— Ты опять напоролся, что ли? — врач брезгливо поморщился.
— Никак нет, Семен Иванович.
— Эх, Белов, нарываешься. Твое счастье, что работать совсем некому, с то вылетел бы отсюда со свистом. Ладно, что тут, показывай.
— Вот в лесу нашли, зверье напало.
— Кто нашел?
— Мужик какой-то, он уже уехал.
Врач недовольно покачал головой и склонился надо мной:
— Так, давай ее в операционную. Чистить все надо, промывать и заштопывать.
Спустя минуту меня переложили на жесткую дребезжавшую каталку и привезли вглубь здания в маленькую обшарпанную комнатку с гордой надписью "операционная". Перетащили на холодный узкий стол и начали срезать одежду, переговариваясь между собой о том, что сложное дежурство выдалось — никакого покоя, всю ночь на ногах, а потом сделали укол, и я поплыла, растворилась, теряя саму себя.
***
Пробуждение было тяжким. В голове дурман, все тело словно свинцом налитое, утянутое бинтами, как останки древней мумии. Больно, но боль уже другая. Ноющая, тянущая, раскатистая. Больше всего мучила жажда, так, что горло драло, и язык распух. Кое-как облизала пересохшие шершавые губы и по сторонам осмотрелась.
Маленькая, уныло серая палата с претензией на белизну.

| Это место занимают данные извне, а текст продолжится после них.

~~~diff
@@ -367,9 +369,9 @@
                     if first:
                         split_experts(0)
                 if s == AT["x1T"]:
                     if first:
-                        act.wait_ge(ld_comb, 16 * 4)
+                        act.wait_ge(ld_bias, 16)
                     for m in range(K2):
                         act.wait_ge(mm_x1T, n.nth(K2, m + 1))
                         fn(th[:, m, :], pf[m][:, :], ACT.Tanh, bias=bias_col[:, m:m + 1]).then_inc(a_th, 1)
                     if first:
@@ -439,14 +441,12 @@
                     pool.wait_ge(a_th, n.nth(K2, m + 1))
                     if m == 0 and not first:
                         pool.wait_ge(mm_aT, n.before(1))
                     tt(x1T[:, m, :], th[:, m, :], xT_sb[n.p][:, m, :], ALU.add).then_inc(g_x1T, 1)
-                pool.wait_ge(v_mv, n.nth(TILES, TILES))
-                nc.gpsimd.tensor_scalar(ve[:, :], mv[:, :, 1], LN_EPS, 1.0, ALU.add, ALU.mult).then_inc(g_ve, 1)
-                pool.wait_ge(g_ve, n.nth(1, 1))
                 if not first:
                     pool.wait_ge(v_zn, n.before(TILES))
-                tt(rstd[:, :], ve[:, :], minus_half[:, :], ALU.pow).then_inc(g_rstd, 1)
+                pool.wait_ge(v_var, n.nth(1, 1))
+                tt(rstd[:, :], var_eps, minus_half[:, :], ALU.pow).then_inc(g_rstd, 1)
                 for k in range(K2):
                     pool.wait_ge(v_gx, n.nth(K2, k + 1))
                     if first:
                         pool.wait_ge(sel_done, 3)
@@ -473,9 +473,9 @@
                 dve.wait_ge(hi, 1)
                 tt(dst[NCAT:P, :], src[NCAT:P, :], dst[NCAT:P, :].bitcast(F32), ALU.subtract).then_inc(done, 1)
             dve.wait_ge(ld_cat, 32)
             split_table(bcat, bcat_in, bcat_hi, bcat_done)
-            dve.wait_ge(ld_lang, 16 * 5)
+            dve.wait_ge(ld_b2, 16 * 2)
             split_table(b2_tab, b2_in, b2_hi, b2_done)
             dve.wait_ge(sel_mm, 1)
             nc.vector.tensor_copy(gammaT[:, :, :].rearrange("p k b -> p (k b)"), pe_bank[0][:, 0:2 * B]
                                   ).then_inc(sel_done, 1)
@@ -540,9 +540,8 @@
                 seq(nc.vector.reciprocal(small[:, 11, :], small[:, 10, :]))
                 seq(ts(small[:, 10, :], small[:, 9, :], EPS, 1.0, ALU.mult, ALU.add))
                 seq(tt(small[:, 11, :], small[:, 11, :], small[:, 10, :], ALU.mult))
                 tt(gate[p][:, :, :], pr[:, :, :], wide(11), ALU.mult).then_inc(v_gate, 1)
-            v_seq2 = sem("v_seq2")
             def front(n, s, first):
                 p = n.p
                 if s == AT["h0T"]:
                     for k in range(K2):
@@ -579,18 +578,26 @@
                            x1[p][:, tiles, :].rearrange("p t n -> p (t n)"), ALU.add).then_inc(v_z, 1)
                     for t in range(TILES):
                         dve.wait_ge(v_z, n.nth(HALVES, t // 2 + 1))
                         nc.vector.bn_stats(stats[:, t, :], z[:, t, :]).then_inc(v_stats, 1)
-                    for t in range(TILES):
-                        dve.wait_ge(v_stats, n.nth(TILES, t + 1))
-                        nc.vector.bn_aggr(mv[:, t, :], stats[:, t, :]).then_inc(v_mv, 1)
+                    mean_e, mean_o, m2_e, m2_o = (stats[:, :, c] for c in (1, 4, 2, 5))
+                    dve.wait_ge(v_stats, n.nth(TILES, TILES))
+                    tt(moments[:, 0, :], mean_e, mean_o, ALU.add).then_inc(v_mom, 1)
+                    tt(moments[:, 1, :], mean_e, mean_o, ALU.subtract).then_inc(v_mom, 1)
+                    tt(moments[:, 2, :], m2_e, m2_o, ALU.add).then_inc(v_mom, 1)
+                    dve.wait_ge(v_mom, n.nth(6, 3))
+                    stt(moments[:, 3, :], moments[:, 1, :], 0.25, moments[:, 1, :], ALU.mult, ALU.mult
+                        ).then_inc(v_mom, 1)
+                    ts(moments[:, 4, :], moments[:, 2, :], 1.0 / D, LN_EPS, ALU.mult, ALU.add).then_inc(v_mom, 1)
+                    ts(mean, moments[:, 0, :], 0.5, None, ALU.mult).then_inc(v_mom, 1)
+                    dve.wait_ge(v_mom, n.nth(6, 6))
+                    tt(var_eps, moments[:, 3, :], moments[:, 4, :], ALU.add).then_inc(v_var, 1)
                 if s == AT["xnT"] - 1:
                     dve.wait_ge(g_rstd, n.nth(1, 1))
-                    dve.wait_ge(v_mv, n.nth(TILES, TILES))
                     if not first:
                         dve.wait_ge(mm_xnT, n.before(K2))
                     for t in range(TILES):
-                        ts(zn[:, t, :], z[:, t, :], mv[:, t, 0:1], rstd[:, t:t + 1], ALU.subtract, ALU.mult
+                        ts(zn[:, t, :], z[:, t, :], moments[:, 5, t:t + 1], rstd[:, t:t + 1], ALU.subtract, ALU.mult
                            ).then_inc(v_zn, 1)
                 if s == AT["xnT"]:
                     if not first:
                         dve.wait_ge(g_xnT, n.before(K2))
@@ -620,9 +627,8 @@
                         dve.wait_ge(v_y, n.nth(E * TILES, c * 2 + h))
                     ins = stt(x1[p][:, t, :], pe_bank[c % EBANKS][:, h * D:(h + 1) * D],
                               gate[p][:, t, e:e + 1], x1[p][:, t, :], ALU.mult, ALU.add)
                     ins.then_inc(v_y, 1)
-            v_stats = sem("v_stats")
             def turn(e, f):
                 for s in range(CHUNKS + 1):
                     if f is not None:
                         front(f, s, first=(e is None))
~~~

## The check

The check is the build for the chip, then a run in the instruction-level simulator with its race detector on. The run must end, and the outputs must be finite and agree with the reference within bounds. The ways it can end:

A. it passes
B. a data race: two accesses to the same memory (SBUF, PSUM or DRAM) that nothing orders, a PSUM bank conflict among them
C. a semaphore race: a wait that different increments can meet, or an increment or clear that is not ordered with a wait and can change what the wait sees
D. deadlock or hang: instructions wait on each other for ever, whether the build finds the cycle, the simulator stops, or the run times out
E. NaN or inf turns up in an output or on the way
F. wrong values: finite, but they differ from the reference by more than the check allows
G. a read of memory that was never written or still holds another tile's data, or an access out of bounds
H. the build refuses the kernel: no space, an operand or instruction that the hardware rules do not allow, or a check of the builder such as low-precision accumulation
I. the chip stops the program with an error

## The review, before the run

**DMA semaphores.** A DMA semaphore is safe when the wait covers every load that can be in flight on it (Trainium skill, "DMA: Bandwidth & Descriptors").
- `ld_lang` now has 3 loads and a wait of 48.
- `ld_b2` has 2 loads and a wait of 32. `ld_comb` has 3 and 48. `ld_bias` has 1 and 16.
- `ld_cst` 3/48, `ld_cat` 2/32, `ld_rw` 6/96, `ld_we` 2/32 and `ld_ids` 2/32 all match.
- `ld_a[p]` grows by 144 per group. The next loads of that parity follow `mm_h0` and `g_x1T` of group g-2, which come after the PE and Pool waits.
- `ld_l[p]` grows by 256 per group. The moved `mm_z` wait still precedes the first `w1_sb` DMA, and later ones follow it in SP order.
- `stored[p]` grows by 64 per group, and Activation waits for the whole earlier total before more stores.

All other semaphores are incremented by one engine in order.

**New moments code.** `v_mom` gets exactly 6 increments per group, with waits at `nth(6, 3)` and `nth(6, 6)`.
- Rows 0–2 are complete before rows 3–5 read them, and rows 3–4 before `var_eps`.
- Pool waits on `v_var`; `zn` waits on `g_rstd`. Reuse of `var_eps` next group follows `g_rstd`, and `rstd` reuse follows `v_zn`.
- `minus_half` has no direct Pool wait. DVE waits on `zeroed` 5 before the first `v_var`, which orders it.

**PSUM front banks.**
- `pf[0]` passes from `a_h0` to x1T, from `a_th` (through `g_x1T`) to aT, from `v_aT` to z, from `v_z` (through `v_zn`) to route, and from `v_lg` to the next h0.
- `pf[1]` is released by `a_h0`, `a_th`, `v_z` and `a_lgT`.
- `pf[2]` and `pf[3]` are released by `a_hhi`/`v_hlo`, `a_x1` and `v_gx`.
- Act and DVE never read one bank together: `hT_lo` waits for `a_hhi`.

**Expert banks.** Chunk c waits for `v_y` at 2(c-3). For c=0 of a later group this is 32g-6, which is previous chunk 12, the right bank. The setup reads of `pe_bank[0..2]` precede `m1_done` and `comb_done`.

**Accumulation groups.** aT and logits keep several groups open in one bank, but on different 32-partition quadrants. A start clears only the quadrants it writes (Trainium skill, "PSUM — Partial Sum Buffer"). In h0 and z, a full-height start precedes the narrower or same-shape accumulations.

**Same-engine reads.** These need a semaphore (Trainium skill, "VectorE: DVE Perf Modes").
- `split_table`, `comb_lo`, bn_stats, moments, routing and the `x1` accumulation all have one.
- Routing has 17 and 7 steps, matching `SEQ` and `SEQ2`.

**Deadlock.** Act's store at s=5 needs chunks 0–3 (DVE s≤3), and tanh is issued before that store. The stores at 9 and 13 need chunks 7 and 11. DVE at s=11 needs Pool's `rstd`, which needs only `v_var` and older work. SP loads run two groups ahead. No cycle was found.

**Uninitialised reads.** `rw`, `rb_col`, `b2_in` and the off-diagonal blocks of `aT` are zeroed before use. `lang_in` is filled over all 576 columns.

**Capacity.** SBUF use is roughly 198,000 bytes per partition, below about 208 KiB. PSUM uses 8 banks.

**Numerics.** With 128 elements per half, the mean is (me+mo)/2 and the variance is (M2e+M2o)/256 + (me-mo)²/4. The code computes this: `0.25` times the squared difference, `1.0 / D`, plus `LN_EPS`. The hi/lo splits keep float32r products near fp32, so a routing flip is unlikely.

Окно, форточка которого вместо стекла затянута пленкой. Все здесь старенькое, неказистое, изношенное. На побуревшем допотопном экране высвечиваются мои ритмы, и каждый пик синусоиды сопровождается тихим писком.
С трудом пошевелила пальцами рук и ног, убедившись, что чувствительность есть. Шум в голове мешал сосредоточиться, не давал снова окунуться в безрадостные мысли, держал на плаву, как утлая лодочка. Опять повела взглядом по сторонам, ища кнопку вызова врача. Здесь нет модных датчиков, крепящихся к пальцу, нет пультов под рукой — ничего нет, кроме жесткой койки, застеленной бельем, пропахшим сыростью. Хотела встать, но не могла даже приподняться на локтях — такая слабость неимоверная, что сразу голова закружилась, и горькой волной накатывала тошнота. Сдалась и с тихим стоном опустилась обратно на твердую, словно кирпич, подушку.
Проклятье, чем они меня накачали? Сама себя не узнаю, не чувствую. Все как-то не так, неправильно. Надо поспать, избавиться от дурмана в крови, прийти в себя и по-тихому покинуть это царство скорби и печали. Они мне помогли, не дали за грань уйти, с того света вытащили, дальше я сама. Пусть у меня не такая бешеная регенерация, как у самцов, и тем более не как у альфы, у которого за ночь глубокие раны затягиваются, но все равно волчья натура поможет вылечиться быстрее. Неделя — и буду как новая.
А сейчас спать. Неимоверно тянуло в сон, поэтому перестала сопротивляться и закрыла глаза.
***
Следующее пробуждение — от громких голосов, от того, что хлопают по щекам, пытаясь добудиться. Приоткрыв один глаз, тут же зажмурилась от света, бившего в глаза, отдавшегося пульсирующей болью в висках.
— Очнулась? — спросил резкий голос, и я узнала того врача, что был в приемной
Слабо кивнула, больше не делая попыток разлепить веки.
— Как самочувствие?
Опять с трудом облизнула губы, и он догадался о моей жажде:
— Сейчас медсестра придет. Потерпи минутку. Операция прошла хорошо, повреждений внутренних нет, разодрана лишь мышечная ткань. Швы наложили, но сразу предупреждаю — заживать долго будет и сложно, не один месяц, потому что лохмотья еле собрали. Крови много потеряла, пришлось переливать. Антибиотиками тебя заливаем, потому что от зверья что угодно могла подцепить, и уколы от бешенства...
Слушала его рассеянно, кивала невпопад, а в душе пусто. Будто не про меня рассказывал, про кого-то другого, чужого.